Forum Discussion

aj_102030's avatar
aj_102030
Icon for Nimbostratus rankNimbostratus
Feb 08, 2013

Health monitor fails for same pool members in multiple pools

Good Day

 

 

 

i am new to Dev central and hope my topic is related to this forum.....

 

 

we currently run a LTM v11.1.0 cluster..... There was a need to run the same pool members in multiple pools. These pool members are a mixture of production pool members and HA pool members which we start up only to test or in an recovery event. What we have found that when these HA pool members have been down for a while and one enables them the health monitor fails, on some of them even the node icmp check fails. The work around that i use are on the default node icmp is to change it to NONE and then back to ICMP and then the node comes up, this does not always work if not, i have to delete the node and the pool member out of all the pools reverenced and re add it from scratch, i can't re call that we had this issue on version 9.4.8 so i am thinking it must be related to version 11

 

 

 

any assistance will be greatly appriciated

 

 

 

Regards

 

 

A

 

6 Replies

  • Are the HA nodes different to the production ones in any way? I take it they are not running all the time? How long have you waited after enabling the HA Pool Members.

     

     

    I'd suspect an ARP issue or similar here. Have you ever tried clearing the F5's TMM/LTM ARP cache?
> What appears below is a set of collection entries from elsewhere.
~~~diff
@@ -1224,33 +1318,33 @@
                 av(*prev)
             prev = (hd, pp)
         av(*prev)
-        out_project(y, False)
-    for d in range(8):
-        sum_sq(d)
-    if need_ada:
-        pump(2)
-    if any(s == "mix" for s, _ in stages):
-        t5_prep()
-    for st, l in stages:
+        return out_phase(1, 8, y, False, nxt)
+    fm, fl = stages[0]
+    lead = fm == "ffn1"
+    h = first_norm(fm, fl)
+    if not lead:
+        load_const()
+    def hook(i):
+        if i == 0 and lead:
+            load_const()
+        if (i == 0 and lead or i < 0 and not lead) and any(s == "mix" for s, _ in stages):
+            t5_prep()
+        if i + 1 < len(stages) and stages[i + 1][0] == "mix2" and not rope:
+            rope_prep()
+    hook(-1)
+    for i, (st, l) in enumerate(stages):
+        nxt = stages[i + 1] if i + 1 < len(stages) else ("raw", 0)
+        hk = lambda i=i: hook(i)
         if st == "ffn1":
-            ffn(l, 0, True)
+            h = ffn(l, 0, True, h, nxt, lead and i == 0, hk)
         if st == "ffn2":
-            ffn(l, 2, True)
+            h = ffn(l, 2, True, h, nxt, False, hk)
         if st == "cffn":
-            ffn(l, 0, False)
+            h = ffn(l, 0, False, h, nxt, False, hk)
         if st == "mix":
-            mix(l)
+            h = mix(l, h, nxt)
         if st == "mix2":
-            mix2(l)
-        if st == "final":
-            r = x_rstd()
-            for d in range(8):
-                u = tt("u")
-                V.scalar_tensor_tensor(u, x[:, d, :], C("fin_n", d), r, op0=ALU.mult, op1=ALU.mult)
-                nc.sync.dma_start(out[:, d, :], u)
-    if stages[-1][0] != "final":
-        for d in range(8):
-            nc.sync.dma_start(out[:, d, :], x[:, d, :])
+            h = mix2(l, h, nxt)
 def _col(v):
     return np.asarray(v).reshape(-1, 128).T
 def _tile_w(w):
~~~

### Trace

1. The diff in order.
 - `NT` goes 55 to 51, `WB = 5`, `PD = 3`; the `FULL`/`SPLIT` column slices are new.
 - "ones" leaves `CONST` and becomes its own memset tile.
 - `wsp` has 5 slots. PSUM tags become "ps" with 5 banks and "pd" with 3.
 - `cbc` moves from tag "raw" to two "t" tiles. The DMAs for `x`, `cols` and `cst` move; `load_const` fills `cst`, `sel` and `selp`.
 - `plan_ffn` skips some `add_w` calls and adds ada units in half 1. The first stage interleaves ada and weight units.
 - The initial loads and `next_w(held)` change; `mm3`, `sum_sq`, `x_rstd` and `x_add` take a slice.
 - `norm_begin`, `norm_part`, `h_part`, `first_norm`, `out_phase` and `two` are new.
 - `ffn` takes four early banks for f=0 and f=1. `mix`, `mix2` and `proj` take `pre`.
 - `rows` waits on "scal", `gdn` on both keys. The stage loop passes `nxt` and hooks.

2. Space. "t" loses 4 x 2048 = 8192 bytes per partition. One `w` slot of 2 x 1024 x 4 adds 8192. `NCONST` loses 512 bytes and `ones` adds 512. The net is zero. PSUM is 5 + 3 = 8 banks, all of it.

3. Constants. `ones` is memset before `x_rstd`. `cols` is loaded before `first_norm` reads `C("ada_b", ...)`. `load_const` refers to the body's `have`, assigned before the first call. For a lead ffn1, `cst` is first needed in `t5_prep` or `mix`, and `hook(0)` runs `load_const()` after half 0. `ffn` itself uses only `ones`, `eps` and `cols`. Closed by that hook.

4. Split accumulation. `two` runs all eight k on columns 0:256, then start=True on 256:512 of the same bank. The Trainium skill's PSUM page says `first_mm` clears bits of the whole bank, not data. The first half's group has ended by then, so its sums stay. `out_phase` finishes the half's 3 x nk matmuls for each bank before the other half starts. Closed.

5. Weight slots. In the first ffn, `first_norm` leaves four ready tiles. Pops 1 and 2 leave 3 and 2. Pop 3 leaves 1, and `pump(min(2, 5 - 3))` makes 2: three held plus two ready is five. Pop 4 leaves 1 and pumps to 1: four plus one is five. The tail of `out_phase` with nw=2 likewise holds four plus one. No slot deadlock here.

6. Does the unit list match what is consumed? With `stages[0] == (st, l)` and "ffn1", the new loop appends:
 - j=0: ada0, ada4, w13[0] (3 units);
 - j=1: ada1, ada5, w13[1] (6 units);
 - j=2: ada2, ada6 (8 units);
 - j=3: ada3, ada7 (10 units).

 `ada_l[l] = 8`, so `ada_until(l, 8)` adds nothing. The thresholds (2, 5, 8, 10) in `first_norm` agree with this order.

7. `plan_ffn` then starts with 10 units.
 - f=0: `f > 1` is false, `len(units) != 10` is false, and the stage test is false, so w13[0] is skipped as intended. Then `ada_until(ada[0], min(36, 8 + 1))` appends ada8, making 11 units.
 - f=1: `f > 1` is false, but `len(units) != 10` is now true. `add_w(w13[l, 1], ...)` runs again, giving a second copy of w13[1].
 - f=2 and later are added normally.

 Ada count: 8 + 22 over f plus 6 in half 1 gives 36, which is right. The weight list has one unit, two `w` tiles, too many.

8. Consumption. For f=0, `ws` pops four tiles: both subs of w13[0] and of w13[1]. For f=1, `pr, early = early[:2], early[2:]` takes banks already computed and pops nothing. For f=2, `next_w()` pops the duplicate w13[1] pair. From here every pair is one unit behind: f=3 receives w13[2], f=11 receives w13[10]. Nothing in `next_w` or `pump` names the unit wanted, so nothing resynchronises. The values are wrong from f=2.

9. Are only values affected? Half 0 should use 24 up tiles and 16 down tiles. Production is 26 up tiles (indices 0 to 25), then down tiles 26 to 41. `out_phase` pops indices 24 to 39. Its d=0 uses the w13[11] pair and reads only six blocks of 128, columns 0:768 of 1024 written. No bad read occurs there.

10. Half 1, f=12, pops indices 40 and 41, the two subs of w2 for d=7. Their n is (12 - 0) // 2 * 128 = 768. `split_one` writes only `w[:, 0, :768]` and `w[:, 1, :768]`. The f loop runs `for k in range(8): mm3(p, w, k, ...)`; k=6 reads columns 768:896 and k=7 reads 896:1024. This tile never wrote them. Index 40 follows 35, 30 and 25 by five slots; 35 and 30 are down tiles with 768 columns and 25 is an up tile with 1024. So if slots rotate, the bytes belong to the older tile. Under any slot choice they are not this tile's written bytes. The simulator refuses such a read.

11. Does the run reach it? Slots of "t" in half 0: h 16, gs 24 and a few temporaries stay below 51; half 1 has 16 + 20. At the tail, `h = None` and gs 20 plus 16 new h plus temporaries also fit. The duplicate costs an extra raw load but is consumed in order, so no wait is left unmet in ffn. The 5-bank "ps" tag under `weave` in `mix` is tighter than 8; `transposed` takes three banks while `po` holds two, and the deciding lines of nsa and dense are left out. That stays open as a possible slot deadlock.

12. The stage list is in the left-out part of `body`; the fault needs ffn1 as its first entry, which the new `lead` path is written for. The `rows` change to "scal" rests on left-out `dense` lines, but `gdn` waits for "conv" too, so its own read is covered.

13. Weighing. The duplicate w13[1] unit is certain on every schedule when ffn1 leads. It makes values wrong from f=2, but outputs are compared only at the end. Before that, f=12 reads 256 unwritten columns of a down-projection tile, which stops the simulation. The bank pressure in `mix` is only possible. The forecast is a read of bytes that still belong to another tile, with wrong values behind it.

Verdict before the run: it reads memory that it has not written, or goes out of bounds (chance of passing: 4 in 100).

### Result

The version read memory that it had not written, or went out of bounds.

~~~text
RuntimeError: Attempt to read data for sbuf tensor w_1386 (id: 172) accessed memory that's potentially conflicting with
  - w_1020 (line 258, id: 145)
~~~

Is Reciprocol Update enabled?

     

     

    Keep in mind that even when disabled the device will continue to monitor Pool Members and perhaps, if they are unavailable for a long time, retries max out etc.
  • Just for the curiosity, why did you decide to use same pool members on different pools?

     

     

    If you set a monitor also at the pool level then you actually are monitoring several times the same servers, .i.e. A Monitor from every single pool that contains the reused pool members and also the node defined check. This doesn't sound good.

     

     

    Why not to reuse the pool with differente VS?

     

     

    Regards!

     

     

  • Hi Guys

     

     

     

    the HA nodes are the Production nodes are identical, what will happen is that the production VM's will be clonned and moved to the DR site,

     

    even though the same pool members are used in mulitple pools, the pools are not identical, one pool will have production nodes and HA nodes were as the other pool will only have the HA nodes, the reason for this is in a event that the front end production nodes is under strain we will bring up the HA nodes, this additional front ends could cause strain on the SQL backend, when this happens they will brake the sql repliction between the sql clusters and we will bring up the the 2nd pool that consist of just the HA nodes they will then talk to a different sql cluster to eleviate the load.

     

     

    Reciprocol Update is enabled,

     

     

    i have for now disabled the node checks for these HA nodes, there is a scheduled DR run on the 23rd Feb and then i will be able to see if this makes a difference

     

     

     

    Regards

     

     

    A
  • Particularly knowing VMs are involved, I really would try clearing the device ARP cache as a first measure when bringing up the HA servers.